Quantitative linguistics (QL) is a discipline of linguistics, that, using real texts, studies languages with quantitative mathematical approaches, aiming to precisely describe and explain, with a system of mathematical laws, the operation and development of language systems. Later in this review, we will address the relationship between QL and computational linguistics. Quantitative Syntax Analysis is a recent work on QL by Reinhard Köhler that not only provides a comprehensive introduction to the work of QL on the syntactic level, but also sketches the theoretical grounds, the research paradigm, and the ultimate goals of quantitative linguistics in general.

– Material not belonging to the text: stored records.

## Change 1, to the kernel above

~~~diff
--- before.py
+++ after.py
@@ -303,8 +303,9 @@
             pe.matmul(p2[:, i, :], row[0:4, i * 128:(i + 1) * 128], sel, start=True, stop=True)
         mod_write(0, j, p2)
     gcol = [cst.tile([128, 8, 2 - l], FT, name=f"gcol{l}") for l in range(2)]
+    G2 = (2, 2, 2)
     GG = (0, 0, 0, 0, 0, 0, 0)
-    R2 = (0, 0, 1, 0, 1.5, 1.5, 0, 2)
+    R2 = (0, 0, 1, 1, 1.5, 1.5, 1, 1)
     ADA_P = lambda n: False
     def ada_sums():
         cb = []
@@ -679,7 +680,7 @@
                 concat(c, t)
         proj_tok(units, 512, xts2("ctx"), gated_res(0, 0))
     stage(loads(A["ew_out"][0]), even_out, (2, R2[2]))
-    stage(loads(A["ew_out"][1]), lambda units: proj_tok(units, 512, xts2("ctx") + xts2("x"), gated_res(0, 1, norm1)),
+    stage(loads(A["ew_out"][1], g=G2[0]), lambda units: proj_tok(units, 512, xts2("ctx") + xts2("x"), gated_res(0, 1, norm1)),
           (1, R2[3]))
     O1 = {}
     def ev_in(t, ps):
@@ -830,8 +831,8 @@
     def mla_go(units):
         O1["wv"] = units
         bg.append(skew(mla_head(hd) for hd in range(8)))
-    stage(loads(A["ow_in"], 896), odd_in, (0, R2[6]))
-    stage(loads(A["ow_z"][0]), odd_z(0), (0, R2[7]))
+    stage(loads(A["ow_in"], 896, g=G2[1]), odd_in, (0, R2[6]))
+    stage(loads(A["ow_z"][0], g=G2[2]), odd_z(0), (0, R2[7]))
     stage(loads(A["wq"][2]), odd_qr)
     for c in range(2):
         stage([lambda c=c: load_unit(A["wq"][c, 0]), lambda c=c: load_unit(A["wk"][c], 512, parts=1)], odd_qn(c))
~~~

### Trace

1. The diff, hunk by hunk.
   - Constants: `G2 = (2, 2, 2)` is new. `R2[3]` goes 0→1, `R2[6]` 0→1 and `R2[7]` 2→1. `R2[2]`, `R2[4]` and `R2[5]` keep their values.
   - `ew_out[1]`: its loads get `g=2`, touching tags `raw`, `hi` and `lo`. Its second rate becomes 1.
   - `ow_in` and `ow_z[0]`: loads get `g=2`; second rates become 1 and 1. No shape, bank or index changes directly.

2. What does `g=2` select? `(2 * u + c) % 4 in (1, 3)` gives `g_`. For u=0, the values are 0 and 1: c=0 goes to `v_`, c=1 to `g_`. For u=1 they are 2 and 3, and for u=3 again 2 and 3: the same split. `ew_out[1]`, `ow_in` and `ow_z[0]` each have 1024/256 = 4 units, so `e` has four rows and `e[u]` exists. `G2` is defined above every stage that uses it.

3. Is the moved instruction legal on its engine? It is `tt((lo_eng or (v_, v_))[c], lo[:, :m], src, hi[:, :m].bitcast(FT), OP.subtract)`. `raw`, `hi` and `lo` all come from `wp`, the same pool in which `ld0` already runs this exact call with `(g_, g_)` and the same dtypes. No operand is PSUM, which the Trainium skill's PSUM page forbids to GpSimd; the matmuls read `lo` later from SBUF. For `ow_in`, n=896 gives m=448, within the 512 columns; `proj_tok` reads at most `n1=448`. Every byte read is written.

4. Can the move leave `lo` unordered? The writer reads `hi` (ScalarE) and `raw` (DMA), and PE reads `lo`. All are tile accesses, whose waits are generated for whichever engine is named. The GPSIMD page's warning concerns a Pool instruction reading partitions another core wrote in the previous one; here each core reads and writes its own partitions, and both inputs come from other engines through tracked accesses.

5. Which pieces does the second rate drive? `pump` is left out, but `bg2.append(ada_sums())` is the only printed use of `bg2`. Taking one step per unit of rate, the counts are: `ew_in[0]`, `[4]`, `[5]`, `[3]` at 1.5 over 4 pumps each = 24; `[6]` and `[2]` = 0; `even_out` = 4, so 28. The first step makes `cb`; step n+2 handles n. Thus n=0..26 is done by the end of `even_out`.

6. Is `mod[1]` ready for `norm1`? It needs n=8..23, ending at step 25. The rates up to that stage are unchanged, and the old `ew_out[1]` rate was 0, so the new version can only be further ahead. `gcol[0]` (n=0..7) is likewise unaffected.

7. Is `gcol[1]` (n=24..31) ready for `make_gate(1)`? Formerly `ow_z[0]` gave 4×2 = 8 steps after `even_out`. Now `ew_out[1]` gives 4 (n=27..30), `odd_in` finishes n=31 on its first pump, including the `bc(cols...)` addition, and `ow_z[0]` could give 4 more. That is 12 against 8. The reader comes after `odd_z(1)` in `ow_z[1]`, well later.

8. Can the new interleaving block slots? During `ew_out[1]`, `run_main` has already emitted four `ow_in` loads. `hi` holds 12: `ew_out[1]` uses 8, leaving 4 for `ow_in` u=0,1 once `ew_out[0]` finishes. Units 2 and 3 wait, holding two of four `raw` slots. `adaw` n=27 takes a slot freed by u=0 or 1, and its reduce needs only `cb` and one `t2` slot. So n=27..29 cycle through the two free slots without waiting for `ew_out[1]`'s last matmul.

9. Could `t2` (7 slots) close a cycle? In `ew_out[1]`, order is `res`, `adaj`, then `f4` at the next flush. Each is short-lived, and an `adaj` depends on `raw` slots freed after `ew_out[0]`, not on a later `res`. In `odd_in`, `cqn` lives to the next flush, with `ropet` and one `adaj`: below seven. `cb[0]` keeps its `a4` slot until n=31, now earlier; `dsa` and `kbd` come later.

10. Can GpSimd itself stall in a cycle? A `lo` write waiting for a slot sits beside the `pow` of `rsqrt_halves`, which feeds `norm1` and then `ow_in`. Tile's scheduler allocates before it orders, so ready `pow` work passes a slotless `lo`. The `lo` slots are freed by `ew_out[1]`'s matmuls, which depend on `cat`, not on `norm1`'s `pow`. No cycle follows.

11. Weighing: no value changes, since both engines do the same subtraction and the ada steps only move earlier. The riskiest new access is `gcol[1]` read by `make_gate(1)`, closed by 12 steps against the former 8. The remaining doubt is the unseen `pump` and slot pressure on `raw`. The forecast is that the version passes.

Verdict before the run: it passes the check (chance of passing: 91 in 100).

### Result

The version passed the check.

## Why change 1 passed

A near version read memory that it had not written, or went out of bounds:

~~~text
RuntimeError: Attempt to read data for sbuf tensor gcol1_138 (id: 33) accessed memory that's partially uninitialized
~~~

In the first chapter, Köhler points to the vital role of syntax in language: Syntax enables language users to code structures instead of ideas as wholes. A text embodies a complex cognitive formation and meets several basic requirements in human communication, which implies that language is not autonomous, but a dynamic communicative system used by human beings. Hence, the ultimate understanding and explanation of syntax (and the whole language system) depends on usage-based investigation of the cognitive basis and the functional requirements of language, which is somewhat neglected in many mainstream syntactic studies. Even in those cases where explanatory power is acknowledged as the ultimate goal of linguistic investigation, the necessary knowledge is still required as to what a scientific linguistic theory is and how such a theory may be built. So far, it is rare for quantitative means to be used in syntactic study. One reason is that many syntacticians are too addicted to the enshrined traditional paradigms that have been proven to be somewhat inadequate when it comes to processing real texts. And that is why in computational linguistics, “devout executors of the belief in strictly formal methods as opposed to statistical ones do not have any chance to succeed” (page 4).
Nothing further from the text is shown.